Sem tratamento da água de reposição, toda correção do TAC é temporária. Cada enchimento reinjeta bicarbonatos, e o ciclo recomeça. Duas abordagens complementares:
- Instalar um amolecedor ou um filtro anti-calcário no circuito de reposição, o que reduz o TH e o TAC da água que entra antes que chegue à piscina
- Fracionar os aportes em pequenos volumes em vez de um enchimento maciço, para suavizar o impacto no equilíbrio químico
- Analisar a água de poço uma vez por ano (TH, TAC, pH, condutividade) para adaptar a dosagem de ácido ao perfil real da água
Protocolo de correção do TAC em etapas sem esvaziamento
Recomendamos uma abordagem sequencial em vez de uma correção única em grande volume de ácido. Despejar a dose calculada de uma vez provoca um choque ácido localizado, mesmo com a filtração em funcionamento, e pode danificar o revestimento próximo ao ponto de injeção.

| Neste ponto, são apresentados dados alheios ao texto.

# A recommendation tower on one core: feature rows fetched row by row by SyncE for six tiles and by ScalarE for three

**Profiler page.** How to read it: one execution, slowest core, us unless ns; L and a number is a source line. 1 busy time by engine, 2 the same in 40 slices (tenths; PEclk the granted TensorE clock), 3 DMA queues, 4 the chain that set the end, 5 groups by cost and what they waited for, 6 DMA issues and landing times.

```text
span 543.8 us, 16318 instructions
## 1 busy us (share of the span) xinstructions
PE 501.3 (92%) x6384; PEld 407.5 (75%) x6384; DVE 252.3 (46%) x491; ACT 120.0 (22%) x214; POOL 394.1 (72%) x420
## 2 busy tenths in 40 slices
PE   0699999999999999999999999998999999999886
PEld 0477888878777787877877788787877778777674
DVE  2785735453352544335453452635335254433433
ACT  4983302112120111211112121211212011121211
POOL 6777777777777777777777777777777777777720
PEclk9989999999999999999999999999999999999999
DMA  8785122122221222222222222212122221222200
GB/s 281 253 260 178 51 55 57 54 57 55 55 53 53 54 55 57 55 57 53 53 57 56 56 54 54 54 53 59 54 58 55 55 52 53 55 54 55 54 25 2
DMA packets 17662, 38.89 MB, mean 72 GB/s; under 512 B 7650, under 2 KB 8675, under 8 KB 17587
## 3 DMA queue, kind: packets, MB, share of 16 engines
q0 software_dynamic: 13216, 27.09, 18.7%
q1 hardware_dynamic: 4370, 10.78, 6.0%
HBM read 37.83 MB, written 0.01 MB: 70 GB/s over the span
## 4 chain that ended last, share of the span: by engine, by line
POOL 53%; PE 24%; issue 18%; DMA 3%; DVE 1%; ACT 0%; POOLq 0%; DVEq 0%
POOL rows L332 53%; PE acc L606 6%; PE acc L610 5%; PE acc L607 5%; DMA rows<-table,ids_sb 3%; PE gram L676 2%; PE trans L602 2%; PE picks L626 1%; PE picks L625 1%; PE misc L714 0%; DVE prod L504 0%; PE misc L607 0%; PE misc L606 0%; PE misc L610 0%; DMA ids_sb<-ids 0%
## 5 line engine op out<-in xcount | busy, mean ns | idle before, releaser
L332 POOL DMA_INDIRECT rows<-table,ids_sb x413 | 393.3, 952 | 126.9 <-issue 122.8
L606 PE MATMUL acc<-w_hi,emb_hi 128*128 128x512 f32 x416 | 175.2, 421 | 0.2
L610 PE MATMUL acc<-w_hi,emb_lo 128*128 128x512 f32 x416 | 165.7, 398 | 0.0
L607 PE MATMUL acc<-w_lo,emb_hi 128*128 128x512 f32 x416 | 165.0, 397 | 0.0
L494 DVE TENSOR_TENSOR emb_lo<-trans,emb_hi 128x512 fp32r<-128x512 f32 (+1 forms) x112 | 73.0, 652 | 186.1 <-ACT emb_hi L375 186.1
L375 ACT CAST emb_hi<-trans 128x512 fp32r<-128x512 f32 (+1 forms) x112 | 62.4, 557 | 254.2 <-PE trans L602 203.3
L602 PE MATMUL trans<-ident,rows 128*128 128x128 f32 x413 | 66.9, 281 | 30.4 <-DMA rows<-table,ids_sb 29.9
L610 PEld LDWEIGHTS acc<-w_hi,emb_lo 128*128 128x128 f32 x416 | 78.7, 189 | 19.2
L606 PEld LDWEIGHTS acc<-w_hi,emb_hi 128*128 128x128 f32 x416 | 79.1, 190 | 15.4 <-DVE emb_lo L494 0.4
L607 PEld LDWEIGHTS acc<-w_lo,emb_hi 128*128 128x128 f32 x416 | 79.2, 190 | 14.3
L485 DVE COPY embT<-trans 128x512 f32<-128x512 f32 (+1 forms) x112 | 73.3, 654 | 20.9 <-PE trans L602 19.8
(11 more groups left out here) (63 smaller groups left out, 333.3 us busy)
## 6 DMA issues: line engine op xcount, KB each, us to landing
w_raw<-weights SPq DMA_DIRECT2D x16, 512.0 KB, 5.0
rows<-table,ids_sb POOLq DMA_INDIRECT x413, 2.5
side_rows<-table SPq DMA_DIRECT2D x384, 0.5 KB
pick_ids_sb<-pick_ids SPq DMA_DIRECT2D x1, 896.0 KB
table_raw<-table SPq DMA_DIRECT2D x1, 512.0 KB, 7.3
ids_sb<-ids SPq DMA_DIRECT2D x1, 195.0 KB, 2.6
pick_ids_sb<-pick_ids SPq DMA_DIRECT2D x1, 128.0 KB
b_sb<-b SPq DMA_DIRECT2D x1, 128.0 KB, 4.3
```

A método em etapas consiste em fracionar a dose total em três ou quatro aportes espaçados de quatro a seis horas. Entre cada adição, medimos o pH e o TAC. Assim que o pH cair abaixo de 7,0, paramos e deixamos a aeração elevar o pH antes da próxima adição. Esse vai-e-vem controlado entre ácido e aeração permite reduzir o TAC sem nunca sair da zona de conforto do pH.
A filtração e a agitação devem funcionar continuamente durante toda a fase de correção. Desligar a bomba entre duas adições falsifica as medições, pois a água estagnada perto das paredes não tem o mesmo perfil químico que a água em circulação.
Um TAC muito alto raramente se corrige em uma única intervenção. Em uma água de poço calcária, conte com duas a três sessões espaçadas por uma semana para estabilizar duradouramente a alcalinidade na faixa desejada, sem nunca esvaziar a piscina.